• Records shown
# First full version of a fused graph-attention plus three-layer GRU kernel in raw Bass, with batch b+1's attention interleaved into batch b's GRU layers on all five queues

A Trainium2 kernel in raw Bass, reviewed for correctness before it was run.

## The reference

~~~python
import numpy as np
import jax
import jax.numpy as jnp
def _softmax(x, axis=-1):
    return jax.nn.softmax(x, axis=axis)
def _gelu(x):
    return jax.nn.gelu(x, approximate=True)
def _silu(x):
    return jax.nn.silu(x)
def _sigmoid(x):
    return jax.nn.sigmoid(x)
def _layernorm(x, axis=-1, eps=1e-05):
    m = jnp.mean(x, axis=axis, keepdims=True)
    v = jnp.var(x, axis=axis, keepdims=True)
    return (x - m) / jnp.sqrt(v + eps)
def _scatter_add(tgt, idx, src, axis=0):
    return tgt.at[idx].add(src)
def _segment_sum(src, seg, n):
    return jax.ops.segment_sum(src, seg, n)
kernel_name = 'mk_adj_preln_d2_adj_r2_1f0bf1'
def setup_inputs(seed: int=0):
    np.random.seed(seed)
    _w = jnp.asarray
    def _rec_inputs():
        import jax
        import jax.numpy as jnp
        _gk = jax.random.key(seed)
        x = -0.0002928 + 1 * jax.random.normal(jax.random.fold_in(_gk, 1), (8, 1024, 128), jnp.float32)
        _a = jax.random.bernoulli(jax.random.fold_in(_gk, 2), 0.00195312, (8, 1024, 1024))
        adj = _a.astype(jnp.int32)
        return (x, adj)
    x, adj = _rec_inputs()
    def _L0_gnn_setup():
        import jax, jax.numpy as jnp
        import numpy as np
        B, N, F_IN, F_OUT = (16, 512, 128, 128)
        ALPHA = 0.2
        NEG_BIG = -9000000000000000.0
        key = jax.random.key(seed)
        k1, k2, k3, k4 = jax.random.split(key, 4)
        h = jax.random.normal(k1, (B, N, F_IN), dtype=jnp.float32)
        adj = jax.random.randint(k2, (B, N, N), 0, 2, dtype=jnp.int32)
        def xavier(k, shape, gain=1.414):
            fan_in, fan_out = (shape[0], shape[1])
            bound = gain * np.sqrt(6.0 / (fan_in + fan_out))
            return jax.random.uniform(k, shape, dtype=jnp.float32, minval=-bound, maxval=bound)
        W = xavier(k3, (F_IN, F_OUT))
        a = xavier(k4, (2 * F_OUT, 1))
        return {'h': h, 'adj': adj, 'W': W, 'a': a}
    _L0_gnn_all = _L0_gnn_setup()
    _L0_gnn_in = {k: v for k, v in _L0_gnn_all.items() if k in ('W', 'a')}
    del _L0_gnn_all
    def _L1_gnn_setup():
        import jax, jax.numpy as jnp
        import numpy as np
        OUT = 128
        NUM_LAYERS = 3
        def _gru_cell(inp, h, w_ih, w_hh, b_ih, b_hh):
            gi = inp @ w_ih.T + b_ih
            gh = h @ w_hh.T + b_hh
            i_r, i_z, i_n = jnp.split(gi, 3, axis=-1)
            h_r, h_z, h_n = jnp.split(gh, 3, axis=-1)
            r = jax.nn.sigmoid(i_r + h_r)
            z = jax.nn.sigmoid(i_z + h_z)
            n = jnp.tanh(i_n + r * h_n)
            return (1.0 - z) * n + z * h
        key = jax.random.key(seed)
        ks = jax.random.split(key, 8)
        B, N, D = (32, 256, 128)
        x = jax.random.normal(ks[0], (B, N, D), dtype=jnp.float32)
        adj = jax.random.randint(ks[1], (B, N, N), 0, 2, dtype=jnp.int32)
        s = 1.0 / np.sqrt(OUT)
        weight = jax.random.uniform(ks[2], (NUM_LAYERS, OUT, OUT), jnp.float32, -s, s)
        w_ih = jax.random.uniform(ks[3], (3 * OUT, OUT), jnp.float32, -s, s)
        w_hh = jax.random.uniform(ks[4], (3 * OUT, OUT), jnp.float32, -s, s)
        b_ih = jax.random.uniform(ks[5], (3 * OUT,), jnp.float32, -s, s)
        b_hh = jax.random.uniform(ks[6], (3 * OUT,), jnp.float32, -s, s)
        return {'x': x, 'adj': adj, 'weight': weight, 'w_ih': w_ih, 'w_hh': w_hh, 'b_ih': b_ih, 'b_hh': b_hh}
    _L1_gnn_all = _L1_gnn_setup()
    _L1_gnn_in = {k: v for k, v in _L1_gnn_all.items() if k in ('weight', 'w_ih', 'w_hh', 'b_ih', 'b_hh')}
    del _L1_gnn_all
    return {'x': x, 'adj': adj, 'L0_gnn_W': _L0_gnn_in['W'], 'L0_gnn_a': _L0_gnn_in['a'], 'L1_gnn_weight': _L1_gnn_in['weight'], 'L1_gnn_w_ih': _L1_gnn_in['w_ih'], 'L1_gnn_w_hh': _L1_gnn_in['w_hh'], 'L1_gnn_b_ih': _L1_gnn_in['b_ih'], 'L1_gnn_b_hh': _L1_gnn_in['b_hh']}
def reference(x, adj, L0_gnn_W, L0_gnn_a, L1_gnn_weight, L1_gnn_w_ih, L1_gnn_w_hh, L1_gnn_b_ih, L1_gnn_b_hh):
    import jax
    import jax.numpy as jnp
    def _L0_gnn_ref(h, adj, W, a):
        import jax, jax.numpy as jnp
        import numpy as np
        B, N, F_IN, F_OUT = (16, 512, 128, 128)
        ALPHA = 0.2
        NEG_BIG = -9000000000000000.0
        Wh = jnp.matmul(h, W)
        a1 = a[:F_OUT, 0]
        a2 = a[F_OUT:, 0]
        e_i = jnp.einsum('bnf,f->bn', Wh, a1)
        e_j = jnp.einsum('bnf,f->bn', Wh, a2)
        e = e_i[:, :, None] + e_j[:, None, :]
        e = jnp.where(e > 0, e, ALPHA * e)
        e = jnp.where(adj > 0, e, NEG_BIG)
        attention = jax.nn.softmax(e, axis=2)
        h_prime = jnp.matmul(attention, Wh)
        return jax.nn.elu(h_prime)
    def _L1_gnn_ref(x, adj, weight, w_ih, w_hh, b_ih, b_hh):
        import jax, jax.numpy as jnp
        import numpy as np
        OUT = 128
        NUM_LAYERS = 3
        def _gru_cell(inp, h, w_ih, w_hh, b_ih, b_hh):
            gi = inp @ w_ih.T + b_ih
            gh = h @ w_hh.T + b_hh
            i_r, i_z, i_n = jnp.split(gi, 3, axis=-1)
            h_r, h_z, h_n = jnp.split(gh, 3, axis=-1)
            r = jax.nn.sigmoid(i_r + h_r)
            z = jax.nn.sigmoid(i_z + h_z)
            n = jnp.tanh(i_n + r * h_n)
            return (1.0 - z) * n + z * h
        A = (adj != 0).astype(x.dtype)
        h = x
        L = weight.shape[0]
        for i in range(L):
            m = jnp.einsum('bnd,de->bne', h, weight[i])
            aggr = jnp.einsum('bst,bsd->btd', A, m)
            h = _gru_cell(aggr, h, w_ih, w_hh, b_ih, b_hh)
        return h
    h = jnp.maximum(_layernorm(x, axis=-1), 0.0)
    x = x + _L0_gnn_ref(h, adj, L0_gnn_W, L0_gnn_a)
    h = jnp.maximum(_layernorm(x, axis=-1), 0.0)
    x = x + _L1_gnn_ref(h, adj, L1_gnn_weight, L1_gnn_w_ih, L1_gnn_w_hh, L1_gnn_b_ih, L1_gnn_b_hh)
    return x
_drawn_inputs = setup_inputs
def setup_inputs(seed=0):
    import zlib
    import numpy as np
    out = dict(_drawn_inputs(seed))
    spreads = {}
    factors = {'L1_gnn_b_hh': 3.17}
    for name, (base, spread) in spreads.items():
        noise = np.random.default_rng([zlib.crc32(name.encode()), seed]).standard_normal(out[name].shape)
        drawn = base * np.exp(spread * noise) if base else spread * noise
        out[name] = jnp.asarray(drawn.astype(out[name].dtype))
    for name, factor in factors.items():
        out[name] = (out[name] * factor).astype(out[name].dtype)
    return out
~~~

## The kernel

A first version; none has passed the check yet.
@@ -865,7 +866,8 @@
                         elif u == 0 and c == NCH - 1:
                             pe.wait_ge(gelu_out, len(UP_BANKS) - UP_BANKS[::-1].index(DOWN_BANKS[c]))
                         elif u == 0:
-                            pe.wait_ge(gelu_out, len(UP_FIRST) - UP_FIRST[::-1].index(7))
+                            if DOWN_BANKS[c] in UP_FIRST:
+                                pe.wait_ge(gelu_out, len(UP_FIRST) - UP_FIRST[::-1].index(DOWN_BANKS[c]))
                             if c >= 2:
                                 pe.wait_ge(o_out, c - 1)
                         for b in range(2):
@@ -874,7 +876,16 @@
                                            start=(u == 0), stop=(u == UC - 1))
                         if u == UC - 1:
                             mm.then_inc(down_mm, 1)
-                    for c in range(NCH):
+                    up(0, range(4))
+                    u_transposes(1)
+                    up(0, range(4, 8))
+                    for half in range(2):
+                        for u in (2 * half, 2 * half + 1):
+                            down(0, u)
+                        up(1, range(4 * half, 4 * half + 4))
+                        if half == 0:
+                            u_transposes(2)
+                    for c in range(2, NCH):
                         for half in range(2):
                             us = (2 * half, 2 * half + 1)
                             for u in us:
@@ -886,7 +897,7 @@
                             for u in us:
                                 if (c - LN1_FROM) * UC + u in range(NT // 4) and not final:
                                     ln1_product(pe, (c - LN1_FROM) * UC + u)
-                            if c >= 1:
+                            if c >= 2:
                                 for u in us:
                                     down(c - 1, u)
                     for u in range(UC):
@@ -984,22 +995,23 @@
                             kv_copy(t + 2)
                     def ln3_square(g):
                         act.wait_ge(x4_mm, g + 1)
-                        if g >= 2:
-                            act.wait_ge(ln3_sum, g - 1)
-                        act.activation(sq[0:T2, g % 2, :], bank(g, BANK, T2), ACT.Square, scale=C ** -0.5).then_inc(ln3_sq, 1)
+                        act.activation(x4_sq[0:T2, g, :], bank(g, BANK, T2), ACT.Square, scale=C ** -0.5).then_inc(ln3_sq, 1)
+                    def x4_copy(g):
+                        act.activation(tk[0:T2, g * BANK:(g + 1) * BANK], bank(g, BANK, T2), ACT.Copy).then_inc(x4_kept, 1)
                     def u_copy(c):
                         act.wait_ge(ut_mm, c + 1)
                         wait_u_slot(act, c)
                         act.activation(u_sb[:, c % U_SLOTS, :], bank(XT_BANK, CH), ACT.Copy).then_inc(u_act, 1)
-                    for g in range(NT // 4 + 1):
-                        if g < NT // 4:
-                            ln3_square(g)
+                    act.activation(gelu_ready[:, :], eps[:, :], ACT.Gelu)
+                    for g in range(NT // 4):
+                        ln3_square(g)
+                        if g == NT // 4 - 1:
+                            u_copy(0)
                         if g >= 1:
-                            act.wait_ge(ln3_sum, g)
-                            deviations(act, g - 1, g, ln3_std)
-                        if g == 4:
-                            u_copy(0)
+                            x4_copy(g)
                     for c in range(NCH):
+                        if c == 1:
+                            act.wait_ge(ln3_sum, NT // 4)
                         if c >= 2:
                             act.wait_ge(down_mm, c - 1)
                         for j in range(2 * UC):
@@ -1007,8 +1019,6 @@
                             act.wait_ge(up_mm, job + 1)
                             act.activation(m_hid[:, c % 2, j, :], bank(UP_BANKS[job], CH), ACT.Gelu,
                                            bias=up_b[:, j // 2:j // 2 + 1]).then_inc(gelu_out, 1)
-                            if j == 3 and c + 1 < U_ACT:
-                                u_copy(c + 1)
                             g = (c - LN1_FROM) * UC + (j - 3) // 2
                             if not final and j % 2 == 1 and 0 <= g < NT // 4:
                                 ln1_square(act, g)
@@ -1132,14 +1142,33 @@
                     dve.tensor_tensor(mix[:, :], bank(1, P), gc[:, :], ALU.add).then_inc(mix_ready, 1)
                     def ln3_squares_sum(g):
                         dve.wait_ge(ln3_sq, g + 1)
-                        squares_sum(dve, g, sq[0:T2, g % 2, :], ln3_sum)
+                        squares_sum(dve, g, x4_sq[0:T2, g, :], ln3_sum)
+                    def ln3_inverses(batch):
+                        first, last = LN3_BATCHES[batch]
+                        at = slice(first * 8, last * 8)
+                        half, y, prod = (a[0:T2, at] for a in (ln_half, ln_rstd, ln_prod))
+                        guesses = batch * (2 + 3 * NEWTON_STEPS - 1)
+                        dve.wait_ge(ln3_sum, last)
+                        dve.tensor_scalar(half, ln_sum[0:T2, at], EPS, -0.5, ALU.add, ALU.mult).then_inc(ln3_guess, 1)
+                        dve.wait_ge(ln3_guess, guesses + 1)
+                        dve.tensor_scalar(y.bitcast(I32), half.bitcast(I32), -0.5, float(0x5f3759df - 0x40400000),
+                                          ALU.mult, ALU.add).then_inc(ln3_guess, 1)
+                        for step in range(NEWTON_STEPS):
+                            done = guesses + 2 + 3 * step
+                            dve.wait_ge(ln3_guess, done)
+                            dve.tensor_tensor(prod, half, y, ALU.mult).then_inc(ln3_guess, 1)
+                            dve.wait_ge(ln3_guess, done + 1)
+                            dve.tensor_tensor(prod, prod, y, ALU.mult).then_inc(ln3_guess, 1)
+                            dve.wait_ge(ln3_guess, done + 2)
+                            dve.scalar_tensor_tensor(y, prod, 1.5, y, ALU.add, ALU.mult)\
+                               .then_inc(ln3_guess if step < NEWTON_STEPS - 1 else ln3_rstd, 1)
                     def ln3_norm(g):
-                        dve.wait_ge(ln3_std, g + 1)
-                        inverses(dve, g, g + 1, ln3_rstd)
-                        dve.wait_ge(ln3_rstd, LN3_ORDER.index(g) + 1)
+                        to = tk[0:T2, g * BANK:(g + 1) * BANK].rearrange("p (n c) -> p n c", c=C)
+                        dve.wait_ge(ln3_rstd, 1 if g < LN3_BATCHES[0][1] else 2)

• Work instruction
Identify the lines above that contain the word "items", then copy them.

• Solution to this problem
    _L0_gnn_in = {k: v for k, v in _L0_gnn_all.items() if k in ('W', 'a')}
    _L1_gnn_in = {k: v for k, v in _L1_gnn_all.items() if k in ('weight', 'w_ih', 'w_hh', 'b_ih', 'b_hh')}
    for name, (base, spread) in spreads.items():
    for name, factor in factors.items():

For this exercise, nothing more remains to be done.